Alternative tools: This is a very small and modest script. Another, and maybe better, alternative for your project could be the Classical Language Toolkit. This massive, and very impressive, suite of tools also contains a lemmatizer (see the docs) which is based on the same material as this approach. The approach is not quite identical though, as is solves the problem of ambiguities by letting all ambiguous forms resolve to the most frequently used possible lemma. If you like it that way, the CLTK approach is probably significantly more efficient than my solution.

Basic usage

lemmatize.py <command> [options] FILE

This means roughly: Call the script by its name, followed by which command you want it to accomplish, options that modify the execution of that action and the file you want the action performed on.

Commands and options

Commands:
  lemmatize  Lemmatize each word in the input file and return the results.
  index      Create an index locorum based on the lemmatization of the input
             file.

Options:
  -l, --lemmas <file>     A plain text file containing the lemmas to be used for
                          the analysis. This must be a full form lemma list,
                          i.e. a list where each line first contains the lemma
                          followed by all the forms of the lemma that you want
                          the script to recognize. [default: lemmalist.txt]
  -s, --stopwords <file>  A plain text file containing the words that you want
                          the script to skip. [default: stopwords.txt]
  -d, --disambiguations <file>
                          A plain text file instructing the script on which of
                          several possibilities should be preferred in need of
                          disambiguation. [default: disambiguations.txt]
  -o, --output <mode>     How do you want it served? Shell, file or both? Output
                          to file is put in a file called `output.txt` in the
                          working directory. [default: shell]
  -l, --log <level>       Set the verbosity of the log. Optional levels are
                          currently just `info` and `debug`. [default: info]
  -q, --quiet             Do you want the script to run quietly?
  -v, --version           Show script version and exit.
  -h, --help              Show this help message and exit.

Lemmatize a text

To lemmatize a text, you simply call the name of the script, followed by the command lemmatize and the file you want analyzed. For example: lemmatize.py lemmatize textfile.txt

The script will output a list of all the words in the text followed by

  • nothing more, which means that it wasn't able to identify the relevant word,
  • one more word, which means that this was the only lemma for the given form that it was able to identify, or
  • two or more words, which means that these are possible lemmas for the given word, listen in the order they have been found in the lemmalist (i.e. an unprioritized list).

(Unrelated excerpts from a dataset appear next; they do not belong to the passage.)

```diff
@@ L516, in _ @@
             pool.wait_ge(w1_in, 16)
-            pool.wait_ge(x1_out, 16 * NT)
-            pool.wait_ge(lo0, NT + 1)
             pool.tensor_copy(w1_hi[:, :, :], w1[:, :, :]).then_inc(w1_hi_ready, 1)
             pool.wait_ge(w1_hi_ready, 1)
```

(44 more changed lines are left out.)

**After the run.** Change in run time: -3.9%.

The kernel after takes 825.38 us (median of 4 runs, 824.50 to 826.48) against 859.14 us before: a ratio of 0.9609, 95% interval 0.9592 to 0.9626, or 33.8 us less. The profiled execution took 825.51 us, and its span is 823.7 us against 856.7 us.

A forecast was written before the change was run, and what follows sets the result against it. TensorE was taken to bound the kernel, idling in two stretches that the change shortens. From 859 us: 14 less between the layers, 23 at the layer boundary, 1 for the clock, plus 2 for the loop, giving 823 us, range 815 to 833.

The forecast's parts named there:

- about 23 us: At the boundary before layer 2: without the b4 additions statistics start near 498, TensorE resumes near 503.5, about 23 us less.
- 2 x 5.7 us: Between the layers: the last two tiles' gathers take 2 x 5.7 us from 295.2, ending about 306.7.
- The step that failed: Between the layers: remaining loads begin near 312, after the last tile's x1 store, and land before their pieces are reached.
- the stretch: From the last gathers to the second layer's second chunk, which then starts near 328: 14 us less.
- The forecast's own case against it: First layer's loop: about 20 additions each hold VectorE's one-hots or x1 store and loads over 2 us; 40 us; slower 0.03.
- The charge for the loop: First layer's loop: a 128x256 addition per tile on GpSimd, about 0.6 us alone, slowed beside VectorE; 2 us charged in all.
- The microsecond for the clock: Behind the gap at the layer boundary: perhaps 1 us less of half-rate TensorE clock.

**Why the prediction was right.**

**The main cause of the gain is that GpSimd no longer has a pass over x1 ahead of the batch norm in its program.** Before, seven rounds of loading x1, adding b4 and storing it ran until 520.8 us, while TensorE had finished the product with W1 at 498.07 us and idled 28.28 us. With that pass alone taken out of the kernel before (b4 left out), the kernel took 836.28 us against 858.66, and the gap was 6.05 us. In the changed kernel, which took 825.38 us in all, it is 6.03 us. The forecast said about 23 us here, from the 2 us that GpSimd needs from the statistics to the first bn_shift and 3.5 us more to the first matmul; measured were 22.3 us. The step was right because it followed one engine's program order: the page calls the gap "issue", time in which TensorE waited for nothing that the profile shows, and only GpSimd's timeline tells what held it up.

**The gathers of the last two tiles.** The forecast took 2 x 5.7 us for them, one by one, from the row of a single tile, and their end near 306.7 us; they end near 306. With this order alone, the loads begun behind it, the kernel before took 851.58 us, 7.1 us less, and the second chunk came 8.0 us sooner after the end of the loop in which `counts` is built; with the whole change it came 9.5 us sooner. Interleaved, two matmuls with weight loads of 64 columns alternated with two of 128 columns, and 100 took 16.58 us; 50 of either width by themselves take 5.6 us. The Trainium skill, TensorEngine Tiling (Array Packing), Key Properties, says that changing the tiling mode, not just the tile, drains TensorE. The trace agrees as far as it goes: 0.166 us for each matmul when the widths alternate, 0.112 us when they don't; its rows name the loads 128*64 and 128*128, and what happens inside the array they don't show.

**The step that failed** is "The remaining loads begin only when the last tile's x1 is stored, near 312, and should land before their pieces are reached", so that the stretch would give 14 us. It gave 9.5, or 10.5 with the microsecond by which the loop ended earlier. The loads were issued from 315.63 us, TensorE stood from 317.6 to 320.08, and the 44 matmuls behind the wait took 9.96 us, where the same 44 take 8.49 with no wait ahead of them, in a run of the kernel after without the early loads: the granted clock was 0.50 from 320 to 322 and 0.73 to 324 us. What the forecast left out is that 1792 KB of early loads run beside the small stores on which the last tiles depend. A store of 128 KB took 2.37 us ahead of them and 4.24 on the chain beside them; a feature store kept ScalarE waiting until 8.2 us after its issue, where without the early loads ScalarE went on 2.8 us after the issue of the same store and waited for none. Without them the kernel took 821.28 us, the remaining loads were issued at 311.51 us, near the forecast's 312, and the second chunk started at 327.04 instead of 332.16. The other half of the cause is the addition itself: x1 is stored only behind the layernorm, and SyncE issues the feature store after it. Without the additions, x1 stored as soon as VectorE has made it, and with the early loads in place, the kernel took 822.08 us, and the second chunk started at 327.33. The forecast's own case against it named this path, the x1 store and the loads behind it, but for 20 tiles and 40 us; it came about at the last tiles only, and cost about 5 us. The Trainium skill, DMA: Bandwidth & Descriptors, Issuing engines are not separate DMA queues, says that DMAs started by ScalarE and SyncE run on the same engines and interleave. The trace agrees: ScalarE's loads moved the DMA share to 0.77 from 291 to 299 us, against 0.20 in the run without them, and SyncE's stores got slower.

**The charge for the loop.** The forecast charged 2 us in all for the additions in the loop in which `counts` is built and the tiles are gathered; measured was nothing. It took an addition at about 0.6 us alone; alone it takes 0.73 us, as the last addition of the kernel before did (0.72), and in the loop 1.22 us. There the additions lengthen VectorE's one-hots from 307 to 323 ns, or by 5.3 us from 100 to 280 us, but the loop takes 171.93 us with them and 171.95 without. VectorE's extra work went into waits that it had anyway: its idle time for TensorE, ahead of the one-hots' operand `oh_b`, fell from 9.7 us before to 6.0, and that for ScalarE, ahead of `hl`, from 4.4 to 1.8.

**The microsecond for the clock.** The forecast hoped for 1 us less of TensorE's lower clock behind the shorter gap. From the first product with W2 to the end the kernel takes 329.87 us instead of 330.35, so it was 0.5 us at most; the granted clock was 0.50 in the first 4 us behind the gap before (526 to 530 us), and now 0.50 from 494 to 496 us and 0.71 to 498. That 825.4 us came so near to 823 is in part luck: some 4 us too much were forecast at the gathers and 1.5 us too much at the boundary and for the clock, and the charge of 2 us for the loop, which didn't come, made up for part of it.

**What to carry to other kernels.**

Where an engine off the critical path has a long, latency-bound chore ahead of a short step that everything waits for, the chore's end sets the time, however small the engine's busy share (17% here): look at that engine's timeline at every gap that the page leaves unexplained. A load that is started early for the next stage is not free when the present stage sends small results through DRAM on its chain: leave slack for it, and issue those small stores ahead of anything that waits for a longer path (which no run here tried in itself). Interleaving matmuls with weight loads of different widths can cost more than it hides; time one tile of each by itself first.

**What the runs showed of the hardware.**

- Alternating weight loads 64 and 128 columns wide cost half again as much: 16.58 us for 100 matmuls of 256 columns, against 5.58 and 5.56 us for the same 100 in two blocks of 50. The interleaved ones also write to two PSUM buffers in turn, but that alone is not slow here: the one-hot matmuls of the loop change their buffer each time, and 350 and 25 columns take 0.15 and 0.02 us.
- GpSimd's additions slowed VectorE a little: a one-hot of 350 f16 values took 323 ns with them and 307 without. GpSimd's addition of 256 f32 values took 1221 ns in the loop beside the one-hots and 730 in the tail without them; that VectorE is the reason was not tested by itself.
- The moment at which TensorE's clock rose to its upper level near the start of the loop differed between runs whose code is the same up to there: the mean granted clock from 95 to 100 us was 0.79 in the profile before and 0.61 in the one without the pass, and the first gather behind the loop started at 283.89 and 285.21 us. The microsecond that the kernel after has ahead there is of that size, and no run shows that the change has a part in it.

It goes without saying that you want as many of the items on the list to contain only two words, the token form from the text and (what is most likely) the dictionary form, the lemma, of that word. To find out how to get a bit better results with this, see the disambiguation below.

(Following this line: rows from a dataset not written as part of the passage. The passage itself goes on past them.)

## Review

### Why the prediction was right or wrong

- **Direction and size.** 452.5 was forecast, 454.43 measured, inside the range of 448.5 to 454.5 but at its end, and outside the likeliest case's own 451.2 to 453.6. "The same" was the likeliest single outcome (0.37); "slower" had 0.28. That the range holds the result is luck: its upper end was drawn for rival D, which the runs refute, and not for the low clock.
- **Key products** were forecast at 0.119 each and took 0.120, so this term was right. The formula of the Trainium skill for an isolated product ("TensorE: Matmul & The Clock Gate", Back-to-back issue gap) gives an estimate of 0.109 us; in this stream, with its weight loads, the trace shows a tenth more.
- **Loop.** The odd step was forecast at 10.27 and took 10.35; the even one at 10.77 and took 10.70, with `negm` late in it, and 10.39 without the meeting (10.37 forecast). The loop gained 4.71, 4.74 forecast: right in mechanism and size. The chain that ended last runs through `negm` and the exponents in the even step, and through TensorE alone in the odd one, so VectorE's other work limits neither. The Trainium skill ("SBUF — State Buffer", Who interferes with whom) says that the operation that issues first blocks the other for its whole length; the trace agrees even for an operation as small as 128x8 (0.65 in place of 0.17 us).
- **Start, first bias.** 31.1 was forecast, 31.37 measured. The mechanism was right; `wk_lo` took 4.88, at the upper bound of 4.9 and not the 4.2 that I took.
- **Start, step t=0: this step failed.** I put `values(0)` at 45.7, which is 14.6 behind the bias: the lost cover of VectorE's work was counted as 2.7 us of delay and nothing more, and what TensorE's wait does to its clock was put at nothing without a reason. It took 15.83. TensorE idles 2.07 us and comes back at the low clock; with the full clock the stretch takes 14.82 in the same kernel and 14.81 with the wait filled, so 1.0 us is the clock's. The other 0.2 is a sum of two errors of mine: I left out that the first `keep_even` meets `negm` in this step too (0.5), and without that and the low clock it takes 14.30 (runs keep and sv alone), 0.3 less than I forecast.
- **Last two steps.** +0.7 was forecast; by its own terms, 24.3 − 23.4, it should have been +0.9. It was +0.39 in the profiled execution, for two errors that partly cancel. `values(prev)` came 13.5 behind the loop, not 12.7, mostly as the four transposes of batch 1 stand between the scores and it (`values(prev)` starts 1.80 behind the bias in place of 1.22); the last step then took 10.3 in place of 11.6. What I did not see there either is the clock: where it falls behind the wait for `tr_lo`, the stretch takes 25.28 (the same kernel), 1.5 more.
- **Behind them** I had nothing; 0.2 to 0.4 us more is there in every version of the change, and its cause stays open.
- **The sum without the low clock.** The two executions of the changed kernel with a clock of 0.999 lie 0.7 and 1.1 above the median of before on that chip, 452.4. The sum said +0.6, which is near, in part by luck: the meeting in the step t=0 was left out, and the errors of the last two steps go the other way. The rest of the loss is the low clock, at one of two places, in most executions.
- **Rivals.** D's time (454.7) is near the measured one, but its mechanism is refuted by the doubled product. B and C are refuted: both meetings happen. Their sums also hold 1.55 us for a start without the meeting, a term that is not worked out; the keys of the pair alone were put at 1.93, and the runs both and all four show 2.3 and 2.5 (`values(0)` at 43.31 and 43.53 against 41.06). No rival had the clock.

The lemmatize-function (currently) makes no use of the line numbering function of the script. The text you feed the script does therefore not need any line numbers. If it does have (and they comply with the directions given below), it won't be a problem.

Create an index verborum to a text

Currently, the script will only be able to produce a proper index of a text with a rather specific setup, due to the handling of line numbers. Let's just say for now that the text has to look like the example testinput.txt to work properly (or at all). Once the line numbering scheme has been improved, this will get better documented.

Handling line numbers

If you want, you can have the script make references to line numbers according to any scheme, with a simple condition. That the reference actually ends with a line number (for instance 432e3 or 1024a32), and that it is preceded by a dot (= 432e.3 or 1024a.32).

You insert line markers in the text by adding a line starting with ## followed by the line number. So for instance

##432.e.3

is a valid line marker. Whenever you want to update the reference, insert a new marker. Until the script meets a new marker, it will just add numbers to the previous line reference sequentially (432e.3, 432e.4, 432e.5, ...)

To know where to start, the first line of the text much be a line marker.

For instance

## 323.d.9
Ἐπεστείλατέ μοι νομίζειν δεῖν τὴν διάνοιαν ὑμῶν εἶναι τὴν 
αὐτὴν ἣν εἶχεν καὶ Δίων, καὶ δὴ καὶ κοινωνεῖν διεκελεύεσθέ 
## 324.a.1
μοι, καθ' ὅσον οἷός τέ εἰμι ἔργῳ καὶ λόγῳ. ἐγὼ δέ, εἰ μὲν
δόξαν καὶ ἐπιθυμίαν τὴν αὐτὴν ἔχετε ἐκείνῳ, σύμφημι κοινω- 
νήσειν, εἰ δὲ μή, βουλεύσεσθαι πολλάκις. τίς δ' ἦν ἡ 
ἐκείνου διάνοια καὶ ἐπιθυμία, σχεδὸν οὐκ εἰκάζων ἀλλ' ὡς
## 324.a.5
εἰδὼς σαφῶς εἴποιμ' ἄν. ὅτε γὰρ κατ' ἀρχὰς εἰς Συρακούσας 
ἐγὼ ἀφικόμην, σχεδὸν ἔτη τετταράκοντα γεγονώς, Δίων εἶχε 
τὴν ἡλικίαν ἣν τὰ νῦν Ἱππαρῖνος γέγονεν, καὶ ἣν ἔσχεν
## 324.b.1
τότε δόξαν, ταύτην καὶ διετέλεσεν ἔχων, Συρακοσίους οἴεσθαι 
δεῖν ἐλευθέρους εἶναι, κατὰ νόμους τοὺς ἀρίστους οἰκοῦντας· 
ὥστε οὐδὲν θαυμαστὸν εἴ τις θεῶν καὶ τοῦτον εἰς τὴν αὐτὴν

will be the correct way to mark the first couple of lines of Plato's Seventh Letter.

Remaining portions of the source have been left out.